Martin’s Life Celebrated
VIENNA -By tradition, the night before the start of the West Virginia Open is reserved for a dinner to honor the past champions.
Indeed, several of those who have captured titles in the previous 79 events gathered on Tuesday night at the Parkersburg Country Club, where the 80th annual event gets under way today.
But there was something different about this dinner.
In addition to honoring the past champions, golfers from around the state gathered to celebrate the life of long-time PCC professional Larry Martin, who passed away last year.
Martin is regarded as the founder of the state’s youth golf program, as 29 years ago he started the 7-11 Tour which boasted 54 players in its initial year.
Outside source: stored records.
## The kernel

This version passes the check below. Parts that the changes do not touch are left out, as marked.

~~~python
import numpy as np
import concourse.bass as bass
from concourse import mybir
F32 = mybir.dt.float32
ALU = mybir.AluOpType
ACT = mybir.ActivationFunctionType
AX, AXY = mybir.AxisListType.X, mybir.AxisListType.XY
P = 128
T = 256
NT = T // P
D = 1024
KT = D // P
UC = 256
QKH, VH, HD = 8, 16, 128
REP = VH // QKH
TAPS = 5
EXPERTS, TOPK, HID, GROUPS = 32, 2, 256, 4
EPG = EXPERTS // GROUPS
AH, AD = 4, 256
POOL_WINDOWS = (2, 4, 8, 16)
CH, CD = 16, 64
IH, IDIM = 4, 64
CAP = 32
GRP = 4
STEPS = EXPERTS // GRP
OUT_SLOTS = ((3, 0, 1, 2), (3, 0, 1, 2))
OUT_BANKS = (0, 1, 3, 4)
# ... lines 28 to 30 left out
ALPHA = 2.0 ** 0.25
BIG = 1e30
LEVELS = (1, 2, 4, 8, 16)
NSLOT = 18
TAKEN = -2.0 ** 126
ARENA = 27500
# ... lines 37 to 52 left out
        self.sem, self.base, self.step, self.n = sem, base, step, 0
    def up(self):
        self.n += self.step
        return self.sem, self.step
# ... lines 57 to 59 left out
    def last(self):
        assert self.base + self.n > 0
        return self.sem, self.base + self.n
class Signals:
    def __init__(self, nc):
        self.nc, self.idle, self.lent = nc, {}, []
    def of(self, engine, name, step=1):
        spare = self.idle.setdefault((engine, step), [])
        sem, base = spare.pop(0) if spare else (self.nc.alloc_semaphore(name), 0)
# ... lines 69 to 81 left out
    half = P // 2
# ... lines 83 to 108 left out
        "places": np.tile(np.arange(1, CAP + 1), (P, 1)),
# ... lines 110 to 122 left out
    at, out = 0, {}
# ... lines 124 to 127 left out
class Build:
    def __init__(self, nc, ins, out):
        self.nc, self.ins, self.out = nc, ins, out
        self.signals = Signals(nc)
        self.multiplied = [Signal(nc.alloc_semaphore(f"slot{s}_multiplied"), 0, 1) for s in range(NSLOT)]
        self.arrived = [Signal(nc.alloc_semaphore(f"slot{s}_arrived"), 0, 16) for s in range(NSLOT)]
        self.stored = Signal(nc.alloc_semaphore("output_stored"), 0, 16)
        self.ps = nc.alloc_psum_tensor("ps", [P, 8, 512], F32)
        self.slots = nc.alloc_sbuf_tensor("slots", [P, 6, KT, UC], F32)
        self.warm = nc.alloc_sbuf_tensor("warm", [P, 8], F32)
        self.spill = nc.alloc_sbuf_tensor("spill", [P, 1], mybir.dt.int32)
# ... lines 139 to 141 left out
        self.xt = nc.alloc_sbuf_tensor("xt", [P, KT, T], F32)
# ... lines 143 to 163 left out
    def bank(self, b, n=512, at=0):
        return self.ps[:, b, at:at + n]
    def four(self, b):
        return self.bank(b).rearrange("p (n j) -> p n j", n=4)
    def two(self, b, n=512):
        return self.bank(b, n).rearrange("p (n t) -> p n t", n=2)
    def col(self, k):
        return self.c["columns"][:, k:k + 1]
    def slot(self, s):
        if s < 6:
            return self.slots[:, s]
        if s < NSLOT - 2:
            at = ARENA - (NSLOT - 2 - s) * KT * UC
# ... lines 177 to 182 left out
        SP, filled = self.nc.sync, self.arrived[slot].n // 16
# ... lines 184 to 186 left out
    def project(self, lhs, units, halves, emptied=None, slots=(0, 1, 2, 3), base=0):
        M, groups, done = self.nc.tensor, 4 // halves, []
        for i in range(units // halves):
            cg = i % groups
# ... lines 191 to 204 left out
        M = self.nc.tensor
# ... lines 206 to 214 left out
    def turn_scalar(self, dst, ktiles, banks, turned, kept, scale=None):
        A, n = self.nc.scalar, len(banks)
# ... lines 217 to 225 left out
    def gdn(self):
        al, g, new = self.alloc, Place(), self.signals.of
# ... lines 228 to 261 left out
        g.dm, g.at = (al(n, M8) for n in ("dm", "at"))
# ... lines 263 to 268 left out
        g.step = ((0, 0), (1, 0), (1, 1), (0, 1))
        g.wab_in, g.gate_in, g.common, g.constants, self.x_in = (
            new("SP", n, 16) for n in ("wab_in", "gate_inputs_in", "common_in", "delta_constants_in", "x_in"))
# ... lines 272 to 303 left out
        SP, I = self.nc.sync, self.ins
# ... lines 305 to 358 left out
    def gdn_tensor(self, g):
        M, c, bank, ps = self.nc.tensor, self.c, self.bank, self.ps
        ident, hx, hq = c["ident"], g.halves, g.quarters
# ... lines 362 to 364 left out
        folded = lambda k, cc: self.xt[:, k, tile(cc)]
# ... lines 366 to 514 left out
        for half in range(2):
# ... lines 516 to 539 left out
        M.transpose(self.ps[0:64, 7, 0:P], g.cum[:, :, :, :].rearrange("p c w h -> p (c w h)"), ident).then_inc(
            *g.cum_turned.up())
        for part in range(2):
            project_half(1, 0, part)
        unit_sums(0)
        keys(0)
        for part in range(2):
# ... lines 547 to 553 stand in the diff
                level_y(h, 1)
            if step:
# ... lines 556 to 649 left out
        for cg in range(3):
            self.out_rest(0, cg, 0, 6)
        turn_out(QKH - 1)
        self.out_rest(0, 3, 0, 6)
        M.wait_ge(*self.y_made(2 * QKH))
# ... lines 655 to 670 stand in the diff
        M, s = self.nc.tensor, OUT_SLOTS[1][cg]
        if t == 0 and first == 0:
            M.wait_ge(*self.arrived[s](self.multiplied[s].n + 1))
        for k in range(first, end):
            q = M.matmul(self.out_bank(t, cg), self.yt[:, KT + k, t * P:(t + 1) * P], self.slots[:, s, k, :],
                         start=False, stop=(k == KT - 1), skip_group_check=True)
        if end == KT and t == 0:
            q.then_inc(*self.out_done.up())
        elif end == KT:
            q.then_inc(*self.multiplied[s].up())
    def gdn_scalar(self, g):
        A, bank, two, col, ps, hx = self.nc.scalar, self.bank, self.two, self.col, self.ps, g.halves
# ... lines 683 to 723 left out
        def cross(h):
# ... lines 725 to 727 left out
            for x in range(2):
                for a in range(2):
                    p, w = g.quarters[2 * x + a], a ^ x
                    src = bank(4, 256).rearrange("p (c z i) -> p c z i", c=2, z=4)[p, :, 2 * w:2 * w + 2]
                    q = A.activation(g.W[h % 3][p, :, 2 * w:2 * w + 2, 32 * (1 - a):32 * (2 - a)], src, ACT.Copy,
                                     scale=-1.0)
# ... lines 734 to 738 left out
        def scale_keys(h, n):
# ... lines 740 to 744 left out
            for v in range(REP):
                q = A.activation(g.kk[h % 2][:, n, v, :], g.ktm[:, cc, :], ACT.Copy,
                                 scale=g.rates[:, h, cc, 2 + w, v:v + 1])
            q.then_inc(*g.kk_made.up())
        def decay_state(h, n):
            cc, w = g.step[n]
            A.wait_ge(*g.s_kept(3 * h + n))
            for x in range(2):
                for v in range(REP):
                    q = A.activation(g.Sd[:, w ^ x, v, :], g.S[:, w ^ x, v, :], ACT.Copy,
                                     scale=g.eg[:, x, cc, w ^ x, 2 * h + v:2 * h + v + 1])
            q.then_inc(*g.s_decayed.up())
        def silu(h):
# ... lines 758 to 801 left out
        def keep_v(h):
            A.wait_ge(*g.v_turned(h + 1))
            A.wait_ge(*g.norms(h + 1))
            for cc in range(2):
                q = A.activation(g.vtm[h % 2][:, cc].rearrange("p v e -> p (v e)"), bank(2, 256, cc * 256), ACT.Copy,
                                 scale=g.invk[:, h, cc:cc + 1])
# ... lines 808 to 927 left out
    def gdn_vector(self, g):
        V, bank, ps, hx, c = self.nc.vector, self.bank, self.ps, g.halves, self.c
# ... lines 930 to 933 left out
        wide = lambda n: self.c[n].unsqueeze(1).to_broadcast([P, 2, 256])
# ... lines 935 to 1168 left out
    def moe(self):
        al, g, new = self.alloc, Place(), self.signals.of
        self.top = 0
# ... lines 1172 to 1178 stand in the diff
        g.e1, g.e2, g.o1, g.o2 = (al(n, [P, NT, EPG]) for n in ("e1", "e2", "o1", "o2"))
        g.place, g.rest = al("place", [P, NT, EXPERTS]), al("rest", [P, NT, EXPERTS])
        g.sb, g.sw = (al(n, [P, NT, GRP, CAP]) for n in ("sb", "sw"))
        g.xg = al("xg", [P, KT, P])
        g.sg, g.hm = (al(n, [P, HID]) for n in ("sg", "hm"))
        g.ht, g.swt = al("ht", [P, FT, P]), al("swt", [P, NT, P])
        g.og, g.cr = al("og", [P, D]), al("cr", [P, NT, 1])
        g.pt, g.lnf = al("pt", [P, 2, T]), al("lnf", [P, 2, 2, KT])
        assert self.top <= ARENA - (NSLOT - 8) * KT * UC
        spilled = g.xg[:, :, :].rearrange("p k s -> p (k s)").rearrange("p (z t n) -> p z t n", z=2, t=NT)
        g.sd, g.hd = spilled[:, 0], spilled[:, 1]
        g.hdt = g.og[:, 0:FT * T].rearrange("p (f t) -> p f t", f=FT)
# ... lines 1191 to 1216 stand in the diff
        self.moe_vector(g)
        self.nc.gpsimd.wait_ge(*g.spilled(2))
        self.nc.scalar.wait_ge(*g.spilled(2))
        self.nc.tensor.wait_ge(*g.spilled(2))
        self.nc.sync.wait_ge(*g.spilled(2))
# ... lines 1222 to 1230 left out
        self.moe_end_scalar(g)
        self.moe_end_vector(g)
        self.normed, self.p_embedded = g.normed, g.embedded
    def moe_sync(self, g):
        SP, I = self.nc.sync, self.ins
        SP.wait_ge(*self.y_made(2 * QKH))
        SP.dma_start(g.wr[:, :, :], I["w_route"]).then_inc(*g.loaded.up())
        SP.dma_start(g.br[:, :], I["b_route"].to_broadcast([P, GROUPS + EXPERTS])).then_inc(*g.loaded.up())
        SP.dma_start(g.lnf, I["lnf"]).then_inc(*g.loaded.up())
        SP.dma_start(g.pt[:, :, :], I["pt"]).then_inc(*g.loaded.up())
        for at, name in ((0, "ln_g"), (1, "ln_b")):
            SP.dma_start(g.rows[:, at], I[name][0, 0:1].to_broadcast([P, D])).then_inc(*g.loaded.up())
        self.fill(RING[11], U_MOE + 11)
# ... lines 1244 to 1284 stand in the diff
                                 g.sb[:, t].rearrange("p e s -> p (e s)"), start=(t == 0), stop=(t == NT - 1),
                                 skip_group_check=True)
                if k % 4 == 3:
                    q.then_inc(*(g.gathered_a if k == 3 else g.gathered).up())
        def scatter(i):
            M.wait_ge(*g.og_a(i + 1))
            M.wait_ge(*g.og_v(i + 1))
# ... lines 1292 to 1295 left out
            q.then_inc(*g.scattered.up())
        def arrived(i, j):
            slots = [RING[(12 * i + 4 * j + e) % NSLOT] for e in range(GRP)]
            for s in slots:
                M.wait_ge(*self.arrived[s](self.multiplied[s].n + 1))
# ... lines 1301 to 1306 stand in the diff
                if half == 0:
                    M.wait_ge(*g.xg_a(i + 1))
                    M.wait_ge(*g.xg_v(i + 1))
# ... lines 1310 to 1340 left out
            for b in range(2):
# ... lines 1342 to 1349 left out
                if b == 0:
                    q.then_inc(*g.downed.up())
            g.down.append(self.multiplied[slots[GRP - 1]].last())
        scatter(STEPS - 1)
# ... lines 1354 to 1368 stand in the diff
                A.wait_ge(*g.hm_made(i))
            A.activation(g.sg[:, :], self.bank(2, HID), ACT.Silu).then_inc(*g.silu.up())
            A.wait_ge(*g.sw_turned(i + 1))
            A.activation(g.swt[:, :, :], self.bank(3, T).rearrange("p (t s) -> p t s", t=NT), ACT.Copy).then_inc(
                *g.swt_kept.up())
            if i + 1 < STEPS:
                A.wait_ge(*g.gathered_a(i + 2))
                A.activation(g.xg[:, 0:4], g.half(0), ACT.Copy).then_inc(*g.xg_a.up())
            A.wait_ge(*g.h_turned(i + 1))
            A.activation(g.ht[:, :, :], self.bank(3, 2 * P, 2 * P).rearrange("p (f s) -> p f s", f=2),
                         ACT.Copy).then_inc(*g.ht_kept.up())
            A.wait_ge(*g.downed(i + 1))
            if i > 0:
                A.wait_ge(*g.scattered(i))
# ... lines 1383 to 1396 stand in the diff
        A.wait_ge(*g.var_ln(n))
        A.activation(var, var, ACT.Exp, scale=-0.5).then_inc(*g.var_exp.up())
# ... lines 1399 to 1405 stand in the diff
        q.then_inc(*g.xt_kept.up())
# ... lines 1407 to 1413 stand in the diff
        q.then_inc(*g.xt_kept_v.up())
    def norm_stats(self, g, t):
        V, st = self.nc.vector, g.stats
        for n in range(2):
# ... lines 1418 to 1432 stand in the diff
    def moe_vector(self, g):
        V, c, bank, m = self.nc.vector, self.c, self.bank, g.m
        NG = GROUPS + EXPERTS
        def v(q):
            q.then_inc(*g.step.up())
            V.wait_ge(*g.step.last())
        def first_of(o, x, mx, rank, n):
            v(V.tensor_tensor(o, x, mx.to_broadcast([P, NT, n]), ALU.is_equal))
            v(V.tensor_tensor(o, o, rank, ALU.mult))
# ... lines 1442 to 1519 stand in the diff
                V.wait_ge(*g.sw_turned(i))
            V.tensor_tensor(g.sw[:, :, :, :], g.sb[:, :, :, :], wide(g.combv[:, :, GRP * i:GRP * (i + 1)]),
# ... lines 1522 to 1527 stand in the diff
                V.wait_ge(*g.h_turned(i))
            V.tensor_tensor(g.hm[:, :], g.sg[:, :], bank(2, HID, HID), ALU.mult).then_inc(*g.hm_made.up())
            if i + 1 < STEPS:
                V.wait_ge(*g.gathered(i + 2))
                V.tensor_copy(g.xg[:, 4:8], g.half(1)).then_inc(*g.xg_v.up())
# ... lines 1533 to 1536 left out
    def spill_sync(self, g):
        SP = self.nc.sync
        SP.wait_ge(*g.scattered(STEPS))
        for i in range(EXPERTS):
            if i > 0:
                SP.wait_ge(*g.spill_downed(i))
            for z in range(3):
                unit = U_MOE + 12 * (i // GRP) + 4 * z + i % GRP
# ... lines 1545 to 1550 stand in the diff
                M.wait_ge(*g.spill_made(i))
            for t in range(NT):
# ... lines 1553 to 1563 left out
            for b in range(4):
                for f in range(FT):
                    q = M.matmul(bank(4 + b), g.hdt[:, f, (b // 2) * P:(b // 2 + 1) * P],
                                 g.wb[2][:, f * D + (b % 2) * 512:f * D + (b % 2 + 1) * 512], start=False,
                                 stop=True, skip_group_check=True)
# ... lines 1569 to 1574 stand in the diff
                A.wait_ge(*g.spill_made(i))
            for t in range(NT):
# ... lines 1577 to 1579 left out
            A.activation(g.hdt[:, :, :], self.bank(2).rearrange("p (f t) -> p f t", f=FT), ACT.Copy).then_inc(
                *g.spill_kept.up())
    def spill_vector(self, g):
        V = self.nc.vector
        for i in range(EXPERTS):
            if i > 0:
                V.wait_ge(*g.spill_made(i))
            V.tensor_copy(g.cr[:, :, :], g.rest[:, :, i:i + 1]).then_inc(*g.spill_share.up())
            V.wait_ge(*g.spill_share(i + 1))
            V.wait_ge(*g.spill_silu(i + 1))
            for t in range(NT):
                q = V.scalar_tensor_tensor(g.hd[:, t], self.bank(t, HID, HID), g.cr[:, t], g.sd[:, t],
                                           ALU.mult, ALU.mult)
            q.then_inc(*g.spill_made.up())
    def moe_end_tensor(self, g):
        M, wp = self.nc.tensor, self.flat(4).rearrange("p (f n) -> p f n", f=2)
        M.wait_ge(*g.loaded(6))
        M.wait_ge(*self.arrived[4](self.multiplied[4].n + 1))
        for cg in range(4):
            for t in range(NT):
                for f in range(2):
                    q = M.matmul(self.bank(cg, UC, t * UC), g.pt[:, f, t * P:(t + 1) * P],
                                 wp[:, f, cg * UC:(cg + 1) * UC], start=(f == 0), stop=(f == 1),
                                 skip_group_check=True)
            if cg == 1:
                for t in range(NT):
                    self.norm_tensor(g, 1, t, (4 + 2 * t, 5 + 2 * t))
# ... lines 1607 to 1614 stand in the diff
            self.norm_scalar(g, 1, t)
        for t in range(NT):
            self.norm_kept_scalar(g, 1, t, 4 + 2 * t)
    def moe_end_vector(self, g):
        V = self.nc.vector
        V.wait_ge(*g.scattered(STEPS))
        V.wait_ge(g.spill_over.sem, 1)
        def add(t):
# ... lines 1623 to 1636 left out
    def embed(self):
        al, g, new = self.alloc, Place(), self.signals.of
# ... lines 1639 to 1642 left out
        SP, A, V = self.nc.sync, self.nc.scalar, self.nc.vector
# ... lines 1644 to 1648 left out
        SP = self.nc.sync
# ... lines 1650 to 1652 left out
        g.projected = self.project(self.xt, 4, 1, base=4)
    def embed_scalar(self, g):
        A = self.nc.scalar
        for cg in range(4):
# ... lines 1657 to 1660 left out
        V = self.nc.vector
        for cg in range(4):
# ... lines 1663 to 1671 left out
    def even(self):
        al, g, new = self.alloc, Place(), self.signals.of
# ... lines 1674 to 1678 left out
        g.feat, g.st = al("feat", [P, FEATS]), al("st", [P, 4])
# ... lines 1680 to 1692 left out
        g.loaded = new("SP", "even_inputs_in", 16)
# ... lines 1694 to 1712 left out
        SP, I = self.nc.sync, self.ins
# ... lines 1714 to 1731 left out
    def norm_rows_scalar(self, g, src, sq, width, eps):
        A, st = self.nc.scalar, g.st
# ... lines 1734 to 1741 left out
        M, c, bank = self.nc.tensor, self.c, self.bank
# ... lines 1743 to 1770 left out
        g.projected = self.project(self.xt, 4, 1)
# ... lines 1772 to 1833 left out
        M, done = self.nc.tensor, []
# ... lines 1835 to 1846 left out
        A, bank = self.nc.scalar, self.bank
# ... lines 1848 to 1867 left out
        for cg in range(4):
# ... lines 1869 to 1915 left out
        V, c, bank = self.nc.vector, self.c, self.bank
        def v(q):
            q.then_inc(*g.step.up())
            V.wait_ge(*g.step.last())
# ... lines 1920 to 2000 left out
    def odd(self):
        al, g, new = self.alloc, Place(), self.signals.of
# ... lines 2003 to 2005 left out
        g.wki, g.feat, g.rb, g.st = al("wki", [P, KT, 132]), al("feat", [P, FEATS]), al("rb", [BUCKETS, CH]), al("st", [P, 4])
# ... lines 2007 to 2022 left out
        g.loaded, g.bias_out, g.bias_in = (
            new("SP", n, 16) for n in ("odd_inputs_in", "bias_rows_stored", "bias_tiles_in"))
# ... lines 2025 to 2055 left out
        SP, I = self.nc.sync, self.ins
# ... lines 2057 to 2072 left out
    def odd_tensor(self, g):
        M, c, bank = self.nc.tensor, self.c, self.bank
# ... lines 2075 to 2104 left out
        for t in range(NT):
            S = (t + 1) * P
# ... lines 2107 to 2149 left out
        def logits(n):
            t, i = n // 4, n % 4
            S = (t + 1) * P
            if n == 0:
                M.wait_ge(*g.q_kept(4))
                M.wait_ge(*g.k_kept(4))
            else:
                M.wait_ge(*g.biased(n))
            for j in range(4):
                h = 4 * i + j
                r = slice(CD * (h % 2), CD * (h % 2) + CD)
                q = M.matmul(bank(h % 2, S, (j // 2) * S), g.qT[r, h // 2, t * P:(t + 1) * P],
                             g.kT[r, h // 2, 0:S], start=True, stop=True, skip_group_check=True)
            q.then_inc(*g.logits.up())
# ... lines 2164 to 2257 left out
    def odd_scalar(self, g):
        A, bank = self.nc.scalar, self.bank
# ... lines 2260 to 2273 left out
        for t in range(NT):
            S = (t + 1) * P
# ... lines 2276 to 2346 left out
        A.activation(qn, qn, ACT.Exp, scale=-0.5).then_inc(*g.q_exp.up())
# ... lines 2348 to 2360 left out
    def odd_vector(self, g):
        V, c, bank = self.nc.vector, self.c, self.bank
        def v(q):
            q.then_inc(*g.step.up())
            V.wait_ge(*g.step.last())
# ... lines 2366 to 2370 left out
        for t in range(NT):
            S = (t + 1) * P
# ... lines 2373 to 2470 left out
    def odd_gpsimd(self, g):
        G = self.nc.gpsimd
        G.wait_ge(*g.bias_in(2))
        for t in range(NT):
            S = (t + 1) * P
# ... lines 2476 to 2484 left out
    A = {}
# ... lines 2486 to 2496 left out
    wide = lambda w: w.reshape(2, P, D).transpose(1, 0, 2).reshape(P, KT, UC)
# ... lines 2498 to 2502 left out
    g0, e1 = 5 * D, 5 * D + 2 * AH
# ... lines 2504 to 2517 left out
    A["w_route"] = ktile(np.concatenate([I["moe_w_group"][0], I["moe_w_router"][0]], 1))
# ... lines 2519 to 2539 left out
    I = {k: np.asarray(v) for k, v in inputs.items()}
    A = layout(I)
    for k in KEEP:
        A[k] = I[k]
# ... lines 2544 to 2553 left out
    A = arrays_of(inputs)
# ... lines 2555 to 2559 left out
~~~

Today, the Callaway Junior Tour has more than 400 players across the Mountain State.
“Larry was motivated to provide those who wanted to play the game of golf the opportunity to play competitively without sacrificing the family fortunes,” said Philip A. Reale, whose two sons took advantage of what Martin offered.
Martin is perhaps the most-decorated golf professional in West Virginia history. He won the Tri State PGA Pro of the Year Award 10 times.
Martin was eulogized by PCC member Jim Hayhurst.
“Larry had a magical way of making you feel like you were his very best friend in the world when he actually had 100s of best friends,” Hayhurst said.
Martin built a reputation as being a workaholic.
“He approached his job as if he were the owner,” Hayhurst said. “He was totally involved in every detail. His fingerprints are all over the Parkersburg Country Club..”
Hayhurst said when Martin arrived at PCC, the club was operating at a deficit. Once Martin took over, he generated more than $5 million without incurring any debt.
With members of the Martin family looking on, officials unveiled a portrait of Martin. It not includes his dog Whiff but also appropriately features youth golfers in the background.
Martin immediately established a code of conduct for the youth who participated in his program as well as those who worked for him. He demanded respect, responsibility and made sure the words “please” and “thank you” were part of their everyday vocabulary.
Hayhurst described Martin as “the king of the one-liners.” Martin invariably would serve as the MC for tournaments at PCC and he was merciless in handing out the awards.
In addition to the fitting tribute to Martin, other highlights of Tuesday’s dinner included a brief history of the West Virginia Open presented by Ken Tackett, executive director of the West Virginia Golf Association. Tackett noted that not only is the his the 80th West Virginia Open but it also is the 100th year of the WVGA.
He said this marks the fourth time Parkersburg has conducted the West Virginia Open as amateur Bill Campbell won here in 1950 and 1953 and Vienna’s Jim Fankhauser claimed the championship in 1983.
Tackett said the legendary Sam Snead participated in 20 West Virginia Opens, winning 17 times.
Past champions who attended Tuesday’s ceremony included Barry Fleming (1977), Matt Cooke (1981), Harold Payne (1986, ’87, ’88 and ’93), Scott Davis (1982. ’90, ’95 and ’98), Brad Westfall (1992, ’94, 2000, ’02 and and ’03), John Ross (1997, ’99) and David Bradshaw (2006, ’08, 09, ’10 and ’11).